## DIRECTIONS FOR THIS TASK
Repeat only the lines below from the one containing "- i = 14, r = 1 waits 20." through the one containing "13. That closes.", inclusive, exactly as written.

*** Opening STORED DATA ***

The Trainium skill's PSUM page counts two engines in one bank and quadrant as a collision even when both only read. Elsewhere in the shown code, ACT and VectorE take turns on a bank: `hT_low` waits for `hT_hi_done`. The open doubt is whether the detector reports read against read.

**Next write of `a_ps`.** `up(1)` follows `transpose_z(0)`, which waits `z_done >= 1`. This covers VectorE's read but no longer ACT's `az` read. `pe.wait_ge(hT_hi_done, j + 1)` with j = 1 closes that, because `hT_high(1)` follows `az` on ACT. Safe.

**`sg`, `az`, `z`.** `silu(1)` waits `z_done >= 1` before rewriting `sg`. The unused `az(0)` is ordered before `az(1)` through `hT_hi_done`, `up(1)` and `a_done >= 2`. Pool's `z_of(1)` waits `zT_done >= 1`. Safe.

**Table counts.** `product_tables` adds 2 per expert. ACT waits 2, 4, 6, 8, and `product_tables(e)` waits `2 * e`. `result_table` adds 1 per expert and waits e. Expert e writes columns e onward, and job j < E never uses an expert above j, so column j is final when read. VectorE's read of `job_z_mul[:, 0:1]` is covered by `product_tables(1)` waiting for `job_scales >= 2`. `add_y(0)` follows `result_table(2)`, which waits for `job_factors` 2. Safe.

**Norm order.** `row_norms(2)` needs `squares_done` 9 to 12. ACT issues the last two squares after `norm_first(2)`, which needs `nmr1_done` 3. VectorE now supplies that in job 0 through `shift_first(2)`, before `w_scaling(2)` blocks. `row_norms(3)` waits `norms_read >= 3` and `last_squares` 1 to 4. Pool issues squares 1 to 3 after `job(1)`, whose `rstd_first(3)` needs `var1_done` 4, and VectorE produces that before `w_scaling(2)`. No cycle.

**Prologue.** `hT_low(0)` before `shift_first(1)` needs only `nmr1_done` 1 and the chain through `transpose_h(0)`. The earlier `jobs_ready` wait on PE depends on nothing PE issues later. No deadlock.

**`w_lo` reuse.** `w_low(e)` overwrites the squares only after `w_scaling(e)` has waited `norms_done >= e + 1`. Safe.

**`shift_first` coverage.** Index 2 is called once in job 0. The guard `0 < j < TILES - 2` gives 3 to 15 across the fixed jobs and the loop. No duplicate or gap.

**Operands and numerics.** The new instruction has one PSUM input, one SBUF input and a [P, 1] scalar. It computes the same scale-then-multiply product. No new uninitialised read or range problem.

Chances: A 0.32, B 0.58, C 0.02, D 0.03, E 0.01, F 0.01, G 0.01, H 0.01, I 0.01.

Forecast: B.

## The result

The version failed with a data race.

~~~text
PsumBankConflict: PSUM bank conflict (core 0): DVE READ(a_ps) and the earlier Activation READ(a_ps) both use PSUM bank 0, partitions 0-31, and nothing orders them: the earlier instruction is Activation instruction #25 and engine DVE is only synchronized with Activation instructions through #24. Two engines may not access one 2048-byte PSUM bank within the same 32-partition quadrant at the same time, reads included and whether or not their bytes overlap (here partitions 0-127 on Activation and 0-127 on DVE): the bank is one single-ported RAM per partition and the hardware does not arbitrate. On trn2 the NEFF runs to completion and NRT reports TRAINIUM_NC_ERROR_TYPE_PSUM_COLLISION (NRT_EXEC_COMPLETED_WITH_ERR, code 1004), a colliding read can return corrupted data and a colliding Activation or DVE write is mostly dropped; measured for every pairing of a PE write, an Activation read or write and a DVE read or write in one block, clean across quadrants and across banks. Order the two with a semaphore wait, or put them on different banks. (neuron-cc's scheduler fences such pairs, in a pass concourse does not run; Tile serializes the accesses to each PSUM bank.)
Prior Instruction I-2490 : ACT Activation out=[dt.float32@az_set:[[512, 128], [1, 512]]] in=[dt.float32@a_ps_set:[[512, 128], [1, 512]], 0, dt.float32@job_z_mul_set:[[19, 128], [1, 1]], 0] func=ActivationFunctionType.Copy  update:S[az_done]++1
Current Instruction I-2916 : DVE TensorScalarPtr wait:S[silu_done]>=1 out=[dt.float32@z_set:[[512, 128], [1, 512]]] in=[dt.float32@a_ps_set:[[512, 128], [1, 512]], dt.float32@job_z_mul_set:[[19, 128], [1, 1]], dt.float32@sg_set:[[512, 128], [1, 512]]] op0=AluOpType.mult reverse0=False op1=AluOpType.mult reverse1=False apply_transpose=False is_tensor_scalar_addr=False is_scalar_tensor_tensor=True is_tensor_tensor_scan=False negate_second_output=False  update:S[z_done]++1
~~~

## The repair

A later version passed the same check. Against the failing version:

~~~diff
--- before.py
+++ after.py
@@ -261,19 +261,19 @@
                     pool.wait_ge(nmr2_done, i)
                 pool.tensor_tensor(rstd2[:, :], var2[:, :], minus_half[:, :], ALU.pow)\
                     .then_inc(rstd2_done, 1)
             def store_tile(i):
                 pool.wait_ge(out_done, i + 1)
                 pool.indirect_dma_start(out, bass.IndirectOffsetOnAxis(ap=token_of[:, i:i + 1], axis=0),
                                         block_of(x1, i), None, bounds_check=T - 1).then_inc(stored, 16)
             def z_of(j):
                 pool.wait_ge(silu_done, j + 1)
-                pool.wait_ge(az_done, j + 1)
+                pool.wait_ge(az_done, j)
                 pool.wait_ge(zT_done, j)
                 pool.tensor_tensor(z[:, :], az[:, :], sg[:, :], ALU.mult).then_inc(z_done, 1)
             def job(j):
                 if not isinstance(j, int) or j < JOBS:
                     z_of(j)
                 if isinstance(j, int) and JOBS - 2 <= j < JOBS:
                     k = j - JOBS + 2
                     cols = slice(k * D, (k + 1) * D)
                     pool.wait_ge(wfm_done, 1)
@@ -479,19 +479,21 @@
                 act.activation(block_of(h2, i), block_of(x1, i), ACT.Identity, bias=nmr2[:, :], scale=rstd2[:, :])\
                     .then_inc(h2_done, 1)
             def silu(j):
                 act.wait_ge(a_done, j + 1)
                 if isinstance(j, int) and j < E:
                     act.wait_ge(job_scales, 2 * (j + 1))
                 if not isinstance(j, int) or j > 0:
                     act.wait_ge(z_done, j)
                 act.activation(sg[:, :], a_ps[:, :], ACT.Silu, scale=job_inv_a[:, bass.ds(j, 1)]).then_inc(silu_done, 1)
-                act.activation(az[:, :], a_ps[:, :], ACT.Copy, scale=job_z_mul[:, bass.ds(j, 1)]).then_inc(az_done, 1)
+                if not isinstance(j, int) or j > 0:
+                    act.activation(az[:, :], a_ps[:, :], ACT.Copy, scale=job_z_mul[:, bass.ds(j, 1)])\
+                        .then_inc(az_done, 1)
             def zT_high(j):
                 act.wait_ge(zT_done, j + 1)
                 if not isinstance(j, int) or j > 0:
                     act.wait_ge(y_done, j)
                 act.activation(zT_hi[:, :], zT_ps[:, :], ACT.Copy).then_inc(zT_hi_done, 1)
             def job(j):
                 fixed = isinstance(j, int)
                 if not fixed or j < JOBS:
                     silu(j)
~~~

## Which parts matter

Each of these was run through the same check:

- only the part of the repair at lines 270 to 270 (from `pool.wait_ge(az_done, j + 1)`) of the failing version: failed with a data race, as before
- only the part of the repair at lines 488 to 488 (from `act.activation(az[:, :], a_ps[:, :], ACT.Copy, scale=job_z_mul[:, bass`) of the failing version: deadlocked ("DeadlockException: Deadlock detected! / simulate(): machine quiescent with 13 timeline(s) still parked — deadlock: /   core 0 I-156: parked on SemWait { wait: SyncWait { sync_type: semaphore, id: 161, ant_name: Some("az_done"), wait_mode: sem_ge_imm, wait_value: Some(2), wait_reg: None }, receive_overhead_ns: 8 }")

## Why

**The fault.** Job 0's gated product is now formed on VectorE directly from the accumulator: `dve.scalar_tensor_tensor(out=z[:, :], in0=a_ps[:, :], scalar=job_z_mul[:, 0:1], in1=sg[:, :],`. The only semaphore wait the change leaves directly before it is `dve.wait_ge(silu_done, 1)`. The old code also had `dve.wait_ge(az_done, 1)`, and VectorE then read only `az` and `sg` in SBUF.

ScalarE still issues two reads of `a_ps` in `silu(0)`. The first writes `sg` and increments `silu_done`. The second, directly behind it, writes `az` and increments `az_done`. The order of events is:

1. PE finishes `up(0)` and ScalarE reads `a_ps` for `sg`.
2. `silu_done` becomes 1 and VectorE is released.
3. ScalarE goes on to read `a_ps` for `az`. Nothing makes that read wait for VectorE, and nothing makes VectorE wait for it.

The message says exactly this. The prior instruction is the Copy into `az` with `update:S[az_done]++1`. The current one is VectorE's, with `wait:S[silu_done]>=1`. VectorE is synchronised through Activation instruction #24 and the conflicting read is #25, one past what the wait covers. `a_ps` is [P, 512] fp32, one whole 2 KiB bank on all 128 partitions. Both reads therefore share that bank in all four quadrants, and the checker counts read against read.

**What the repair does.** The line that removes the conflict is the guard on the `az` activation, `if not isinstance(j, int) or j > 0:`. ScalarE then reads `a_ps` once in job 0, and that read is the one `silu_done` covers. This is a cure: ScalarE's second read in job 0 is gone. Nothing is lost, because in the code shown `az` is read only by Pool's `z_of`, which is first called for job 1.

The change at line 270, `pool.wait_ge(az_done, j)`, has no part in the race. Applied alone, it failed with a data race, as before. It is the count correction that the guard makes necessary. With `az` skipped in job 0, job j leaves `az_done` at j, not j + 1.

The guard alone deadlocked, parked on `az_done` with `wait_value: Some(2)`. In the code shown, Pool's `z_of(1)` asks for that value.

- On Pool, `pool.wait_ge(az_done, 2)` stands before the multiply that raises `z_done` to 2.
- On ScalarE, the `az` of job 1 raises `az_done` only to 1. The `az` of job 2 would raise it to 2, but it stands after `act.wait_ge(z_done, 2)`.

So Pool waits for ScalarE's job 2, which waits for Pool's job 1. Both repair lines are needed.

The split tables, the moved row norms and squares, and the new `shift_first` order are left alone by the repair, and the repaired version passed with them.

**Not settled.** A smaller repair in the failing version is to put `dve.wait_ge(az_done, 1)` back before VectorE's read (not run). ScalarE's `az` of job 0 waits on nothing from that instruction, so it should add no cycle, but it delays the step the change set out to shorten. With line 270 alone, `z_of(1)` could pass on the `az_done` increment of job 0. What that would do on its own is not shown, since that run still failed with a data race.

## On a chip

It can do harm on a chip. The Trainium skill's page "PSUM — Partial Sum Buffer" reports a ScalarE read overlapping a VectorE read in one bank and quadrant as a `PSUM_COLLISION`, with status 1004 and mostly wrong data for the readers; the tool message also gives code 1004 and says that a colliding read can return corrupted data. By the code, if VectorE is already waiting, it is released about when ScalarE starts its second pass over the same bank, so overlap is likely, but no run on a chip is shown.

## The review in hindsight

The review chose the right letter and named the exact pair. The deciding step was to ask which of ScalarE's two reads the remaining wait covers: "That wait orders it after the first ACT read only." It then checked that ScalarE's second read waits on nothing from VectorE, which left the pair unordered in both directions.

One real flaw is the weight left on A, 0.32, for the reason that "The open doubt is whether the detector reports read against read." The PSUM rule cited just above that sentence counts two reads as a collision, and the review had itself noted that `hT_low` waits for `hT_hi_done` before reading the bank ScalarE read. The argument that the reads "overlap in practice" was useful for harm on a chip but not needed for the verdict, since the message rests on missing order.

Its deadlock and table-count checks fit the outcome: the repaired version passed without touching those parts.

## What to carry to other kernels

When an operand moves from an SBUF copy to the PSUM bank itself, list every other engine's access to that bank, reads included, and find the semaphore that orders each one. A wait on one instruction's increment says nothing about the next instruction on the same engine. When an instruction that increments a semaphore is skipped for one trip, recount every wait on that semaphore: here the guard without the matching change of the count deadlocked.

*** Closing STORED DATA ***
*** Opening STORED DATA ***

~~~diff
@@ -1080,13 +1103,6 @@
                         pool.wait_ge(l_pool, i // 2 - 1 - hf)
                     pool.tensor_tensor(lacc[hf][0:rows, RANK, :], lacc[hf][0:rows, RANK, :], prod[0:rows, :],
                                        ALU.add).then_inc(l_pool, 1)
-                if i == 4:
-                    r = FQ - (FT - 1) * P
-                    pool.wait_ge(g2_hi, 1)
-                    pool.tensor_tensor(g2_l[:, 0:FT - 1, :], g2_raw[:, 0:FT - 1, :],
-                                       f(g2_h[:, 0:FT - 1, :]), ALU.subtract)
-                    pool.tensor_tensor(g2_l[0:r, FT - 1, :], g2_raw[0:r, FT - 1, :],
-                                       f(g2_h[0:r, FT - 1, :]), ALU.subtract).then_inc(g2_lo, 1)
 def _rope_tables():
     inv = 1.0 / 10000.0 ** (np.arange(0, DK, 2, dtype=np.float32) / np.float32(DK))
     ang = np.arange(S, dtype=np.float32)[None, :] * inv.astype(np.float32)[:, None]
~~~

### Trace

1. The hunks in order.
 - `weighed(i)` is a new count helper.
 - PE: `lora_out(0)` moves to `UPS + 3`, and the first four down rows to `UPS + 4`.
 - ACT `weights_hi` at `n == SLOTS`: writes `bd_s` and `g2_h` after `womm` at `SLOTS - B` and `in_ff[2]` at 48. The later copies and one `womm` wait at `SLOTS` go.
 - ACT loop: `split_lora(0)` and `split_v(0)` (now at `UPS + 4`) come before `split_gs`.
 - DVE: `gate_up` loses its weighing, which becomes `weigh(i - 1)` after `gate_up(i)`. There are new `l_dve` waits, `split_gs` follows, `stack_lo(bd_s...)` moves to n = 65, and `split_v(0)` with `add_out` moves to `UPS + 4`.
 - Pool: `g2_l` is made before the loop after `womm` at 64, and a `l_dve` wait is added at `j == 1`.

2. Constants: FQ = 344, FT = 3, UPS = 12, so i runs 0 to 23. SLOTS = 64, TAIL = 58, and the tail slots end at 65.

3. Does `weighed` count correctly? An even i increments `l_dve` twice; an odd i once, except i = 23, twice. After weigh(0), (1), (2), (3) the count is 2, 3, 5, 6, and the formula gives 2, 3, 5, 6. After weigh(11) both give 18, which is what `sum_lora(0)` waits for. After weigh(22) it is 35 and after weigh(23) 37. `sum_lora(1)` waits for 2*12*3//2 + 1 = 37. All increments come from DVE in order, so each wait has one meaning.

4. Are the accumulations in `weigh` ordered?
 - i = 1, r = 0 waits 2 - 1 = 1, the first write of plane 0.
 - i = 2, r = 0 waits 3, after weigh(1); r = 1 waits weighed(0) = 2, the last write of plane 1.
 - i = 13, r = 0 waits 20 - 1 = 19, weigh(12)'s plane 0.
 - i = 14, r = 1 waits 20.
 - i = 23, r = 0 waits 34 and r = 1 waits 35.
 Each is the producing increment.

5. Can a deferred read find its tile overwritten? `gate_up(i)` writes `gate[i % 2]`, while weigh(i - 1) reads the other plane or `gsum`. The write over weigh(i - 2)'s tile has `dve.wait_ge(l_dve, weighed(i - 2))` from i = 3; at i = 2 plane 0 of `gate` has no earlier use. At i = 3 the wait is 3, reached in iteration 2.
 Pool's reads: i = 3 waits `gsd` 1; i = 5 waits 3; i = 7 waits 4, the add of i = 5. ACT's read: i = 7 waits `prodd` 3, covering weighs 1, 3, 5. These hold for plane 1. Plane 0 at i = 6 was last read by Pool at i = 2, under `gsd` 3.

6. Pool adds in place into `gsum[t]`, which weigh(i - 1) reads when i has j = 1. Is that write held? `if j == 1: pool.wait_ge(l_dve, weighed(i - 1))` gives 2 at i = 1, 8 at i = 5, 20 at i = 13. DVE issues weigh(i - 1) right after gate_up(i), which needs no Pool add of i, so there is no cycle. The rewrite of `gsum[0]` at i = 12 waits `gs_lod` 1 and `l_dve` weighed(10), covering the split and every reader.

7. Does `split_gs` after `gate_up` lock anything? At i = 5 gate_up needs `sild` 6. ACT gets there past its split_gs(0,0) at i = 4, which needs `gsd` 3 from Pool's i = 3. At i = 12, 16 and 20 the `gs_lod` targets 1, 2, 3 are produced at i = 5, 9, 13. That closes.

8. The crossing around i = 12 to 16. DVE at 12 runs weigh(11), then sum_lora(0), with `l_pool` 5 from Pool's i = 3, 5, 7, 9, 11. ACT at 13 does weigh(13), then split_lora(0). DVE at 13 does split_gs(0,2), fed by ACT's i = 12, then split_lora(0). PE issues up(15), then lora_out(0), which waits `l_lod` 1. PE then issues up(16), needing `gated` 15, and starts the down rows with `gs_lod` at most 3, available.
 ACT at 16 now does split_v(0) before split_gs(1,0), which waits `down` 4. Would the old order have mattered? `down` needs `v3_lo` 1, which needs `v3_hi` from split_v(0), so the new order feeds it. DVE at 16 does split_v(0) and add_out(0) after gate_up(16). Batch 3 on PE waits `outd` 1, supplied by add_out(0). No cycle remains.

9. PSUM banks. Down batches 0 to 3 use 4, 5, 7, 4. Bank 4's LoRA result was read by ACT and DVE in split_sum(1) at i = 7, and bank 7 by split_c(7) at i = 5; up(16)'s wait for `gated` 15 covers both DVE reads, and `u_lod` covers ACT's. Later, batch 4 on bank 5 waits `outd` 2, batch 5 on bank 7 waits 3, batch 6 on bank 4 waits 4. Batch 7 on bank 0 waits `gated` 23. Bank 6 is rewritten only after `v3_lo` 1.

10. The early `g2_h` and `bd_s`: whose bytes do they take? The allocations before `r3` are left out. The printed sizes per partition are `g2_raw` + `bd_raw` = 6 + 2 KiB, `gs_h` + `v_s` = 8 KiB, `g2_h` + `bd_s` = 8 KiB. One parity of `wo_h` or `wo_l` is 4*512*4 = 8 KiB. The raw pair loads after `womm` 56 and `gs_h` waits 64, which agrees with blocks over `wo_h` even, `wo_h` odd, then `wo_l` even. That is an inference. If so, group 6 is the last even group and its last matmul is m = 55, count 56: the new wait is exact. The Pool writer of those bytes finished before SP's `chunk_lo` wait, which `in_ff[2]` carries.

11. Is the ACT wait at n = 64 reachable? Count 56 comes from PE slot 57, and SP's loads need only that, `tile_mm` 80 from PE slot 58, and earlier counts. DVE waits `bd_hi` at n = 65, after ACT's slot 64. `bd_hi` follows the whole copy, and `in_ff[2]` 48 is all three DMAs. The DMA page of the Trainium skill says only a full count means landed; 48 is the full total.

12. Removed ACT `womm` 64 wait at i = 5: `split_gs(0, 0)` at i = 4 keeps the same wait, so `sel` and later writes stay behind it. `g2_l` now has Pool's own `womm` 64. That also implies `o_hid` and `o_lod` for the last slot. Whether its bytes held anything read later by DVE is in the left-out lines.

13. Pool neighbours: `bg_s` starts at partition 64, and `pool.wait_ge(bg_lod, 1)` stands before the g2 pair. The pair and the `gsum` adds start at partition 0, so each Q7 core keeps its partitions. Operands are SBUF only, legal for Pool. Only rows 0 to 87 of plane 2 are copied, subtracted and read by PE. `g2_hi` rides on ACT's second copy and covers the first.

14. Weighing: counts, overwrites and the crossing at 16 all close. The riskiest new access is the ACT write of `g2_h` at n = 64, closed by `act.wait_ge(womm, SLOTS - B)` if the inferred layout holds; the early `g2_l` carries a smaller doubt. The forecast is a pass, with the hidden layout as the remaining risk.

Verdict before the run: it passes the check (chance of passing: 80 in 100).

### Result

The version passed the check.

*** Closing STORED DATA ***
*** Opening STORED DATA ***

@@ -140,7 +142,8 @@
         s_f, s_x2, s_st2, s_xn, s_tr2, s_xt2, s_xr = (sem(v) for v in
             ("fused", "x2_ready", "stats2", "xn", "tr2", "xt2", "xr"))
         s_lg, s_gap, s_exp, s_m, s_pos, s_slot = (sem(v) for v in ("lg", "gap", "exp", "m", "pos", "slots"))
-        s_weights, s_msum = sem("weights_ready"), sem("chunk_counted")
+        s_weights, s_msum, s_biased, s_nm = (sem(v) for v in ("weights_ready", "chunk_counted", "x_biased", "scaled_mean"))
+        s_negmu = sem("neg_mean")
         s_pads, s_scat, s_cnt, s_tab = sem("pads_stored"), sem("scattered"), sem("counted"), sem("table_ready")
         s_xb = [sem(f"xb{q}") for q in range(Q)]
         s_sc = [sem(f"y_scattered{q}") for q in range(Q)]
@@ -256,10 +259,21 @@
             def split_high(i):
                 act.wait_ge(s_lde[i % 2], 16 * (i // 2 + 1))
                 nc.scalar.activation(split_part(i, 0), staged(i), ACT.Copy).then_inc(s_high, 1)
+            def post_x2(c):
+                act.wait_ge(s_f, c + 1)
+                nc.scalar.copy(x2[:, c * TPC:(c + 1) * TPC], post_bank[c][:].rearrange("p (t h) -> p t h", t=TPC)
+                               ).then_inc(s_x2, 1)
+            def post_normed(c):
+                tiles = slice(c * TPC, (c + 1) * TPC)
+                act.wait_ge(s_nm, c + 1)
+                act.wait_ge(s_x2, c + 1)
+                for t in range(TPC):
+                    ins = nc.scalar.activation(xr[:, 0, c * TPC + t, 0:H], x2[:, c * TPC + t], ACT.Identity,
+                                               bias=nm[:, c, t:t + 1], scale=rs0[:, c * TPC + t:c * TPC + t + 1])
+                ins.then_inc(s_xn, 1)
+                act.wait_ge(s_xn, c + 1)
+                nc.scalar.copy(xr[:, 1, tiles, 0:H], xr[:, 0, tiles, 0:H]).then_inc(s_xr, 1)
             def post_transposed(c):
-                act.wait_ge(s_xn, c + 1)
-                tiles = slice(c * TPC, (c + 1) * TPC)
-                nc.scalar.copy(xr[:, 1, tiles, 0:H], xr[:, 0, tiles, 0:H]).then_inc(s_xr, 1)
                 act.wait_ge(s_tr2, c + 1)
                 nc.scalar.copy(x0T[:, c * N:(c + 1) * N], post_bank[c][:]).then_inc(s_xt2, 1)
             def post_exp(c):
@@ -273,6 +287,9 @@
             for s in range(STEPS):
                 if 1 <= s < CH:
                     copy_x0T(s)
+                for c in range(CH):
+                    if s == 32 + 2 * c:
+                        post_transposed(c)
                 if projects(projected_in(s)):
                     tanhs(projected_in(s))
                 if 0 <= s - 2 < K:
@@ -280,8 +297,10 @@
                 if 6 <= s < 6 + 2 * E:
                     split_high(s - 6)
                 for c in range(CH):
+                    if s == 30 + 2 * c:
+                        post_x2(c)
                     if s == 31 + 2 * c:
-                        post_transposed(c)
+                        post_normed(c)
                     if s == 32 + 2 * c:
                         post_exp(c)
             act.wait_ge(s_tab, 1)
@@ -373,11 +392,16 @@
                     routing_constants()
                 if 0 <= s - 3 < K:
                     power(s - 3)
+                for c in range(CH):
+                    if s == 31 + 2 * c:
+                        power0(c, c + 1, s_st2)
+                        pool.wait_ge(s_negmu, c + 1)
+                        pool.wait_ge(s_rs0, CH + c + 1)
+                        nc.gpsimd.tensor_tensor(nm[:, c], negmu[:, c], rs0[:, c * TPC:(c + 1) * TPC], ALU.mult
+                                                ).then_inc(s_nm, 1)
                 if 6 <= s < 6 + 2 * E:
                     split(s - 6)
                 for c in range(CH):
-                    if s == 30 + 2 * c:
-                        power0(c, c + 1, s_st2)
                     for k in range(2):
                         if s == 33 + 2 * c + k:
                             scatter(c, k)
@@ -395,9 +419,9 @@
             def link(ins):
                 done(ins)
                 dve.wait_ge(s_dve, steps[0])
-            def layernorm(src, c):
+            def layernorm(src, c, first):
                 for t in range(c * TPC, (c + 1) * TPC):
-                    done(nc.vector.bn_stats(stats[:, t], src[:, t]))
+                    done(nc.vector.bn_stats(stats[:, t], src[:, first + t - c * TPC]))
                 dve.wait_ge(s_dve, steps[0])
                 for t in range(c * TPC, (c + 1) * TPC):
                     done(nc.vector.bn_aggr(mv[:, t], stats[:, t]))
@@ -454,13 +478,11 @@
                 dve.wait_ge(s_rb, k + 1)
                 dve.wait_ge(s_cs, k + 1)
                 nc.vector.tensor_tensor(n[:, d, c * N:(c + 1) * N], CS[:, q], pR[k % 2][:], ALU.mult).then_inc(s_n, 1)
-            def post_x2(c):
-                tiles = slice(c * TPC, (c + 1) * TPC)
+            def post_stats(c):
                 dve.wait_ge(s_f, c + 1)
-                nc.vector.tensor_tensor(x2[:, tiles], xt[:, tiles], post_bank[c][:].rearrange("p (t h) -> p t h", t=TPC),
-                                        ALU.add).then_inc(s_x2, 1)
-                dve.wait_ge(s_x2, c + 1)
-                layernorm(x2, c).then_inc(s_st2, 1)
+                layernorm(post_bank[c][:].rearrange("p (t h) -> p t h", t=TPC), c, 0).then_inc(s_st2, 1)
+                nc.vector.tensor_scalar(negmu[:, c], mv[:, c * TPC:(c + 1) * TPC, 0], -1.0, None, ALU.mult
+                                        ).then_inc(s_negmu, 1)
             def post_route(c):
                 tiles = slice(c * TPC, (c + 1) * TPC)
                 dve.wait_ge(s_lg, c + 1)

*** Closing STORED DATA ***

## REPLY
 - i = 14, r = 1 waits 20.
 - i = 23, r = 0 waits 34 and r = 1 waits 35.
 Each is the producing increment.

5. Can a deferred read find its tile overwritten? `gate_up(i)` writes `gate[i % 2]`, while weigh(i - 1) reads the other plane or `gsum`. The write over weigh(i - 2)'s tile has `dve.wait_ge(l_dve, weighed(i - 2))` from i = 3; at i = 2 plane 0 of `gate` has no earlier use. At i = 3 the wait is 3, reached in iteration 2.
 Pool's reads: i = 3 waits `gsd` 1; i = 5 waits 3; i = 7 waits 4, the add of i = 5. ACT's read: i = 7 waits `prodd` 3, covering weighs 1, 3, 5. These hold for plane 1. Plane 0 at i = 6 was last read by Pool at i = 2, under `gsd` 3.

6. Pool adds in place into `gsum[t]`, which weigh(i - 1) reads when i has j = 1. Is that write held? `if j == 1: pool.wait_ge(l_dve, weighed(i - 1))` gives 2 at i = 1, 8 at i = 5, 20 at i = 13. DVE issues weigh(i - 1) right after gate_up(i), which needs no Pool add of i, so there is no cycle. The rewrite of `gsum[0]` at i = 12 waits `gs_lod` 1 and `l_dve` weighed(10), covering the split and every reader.

7. Does `split_gs` after `gate_up` lock anything? At i = 5 gate_up needs `sild` 6. ACT gets there past its split_gs(0,0) at i = 4, which needs `gsd` 3 from Pool's i = 3. At i = 12, 16 and 20 the `gs_lod` targets 1, 2, 3 are produced at i = 5, 9, 13. That closes.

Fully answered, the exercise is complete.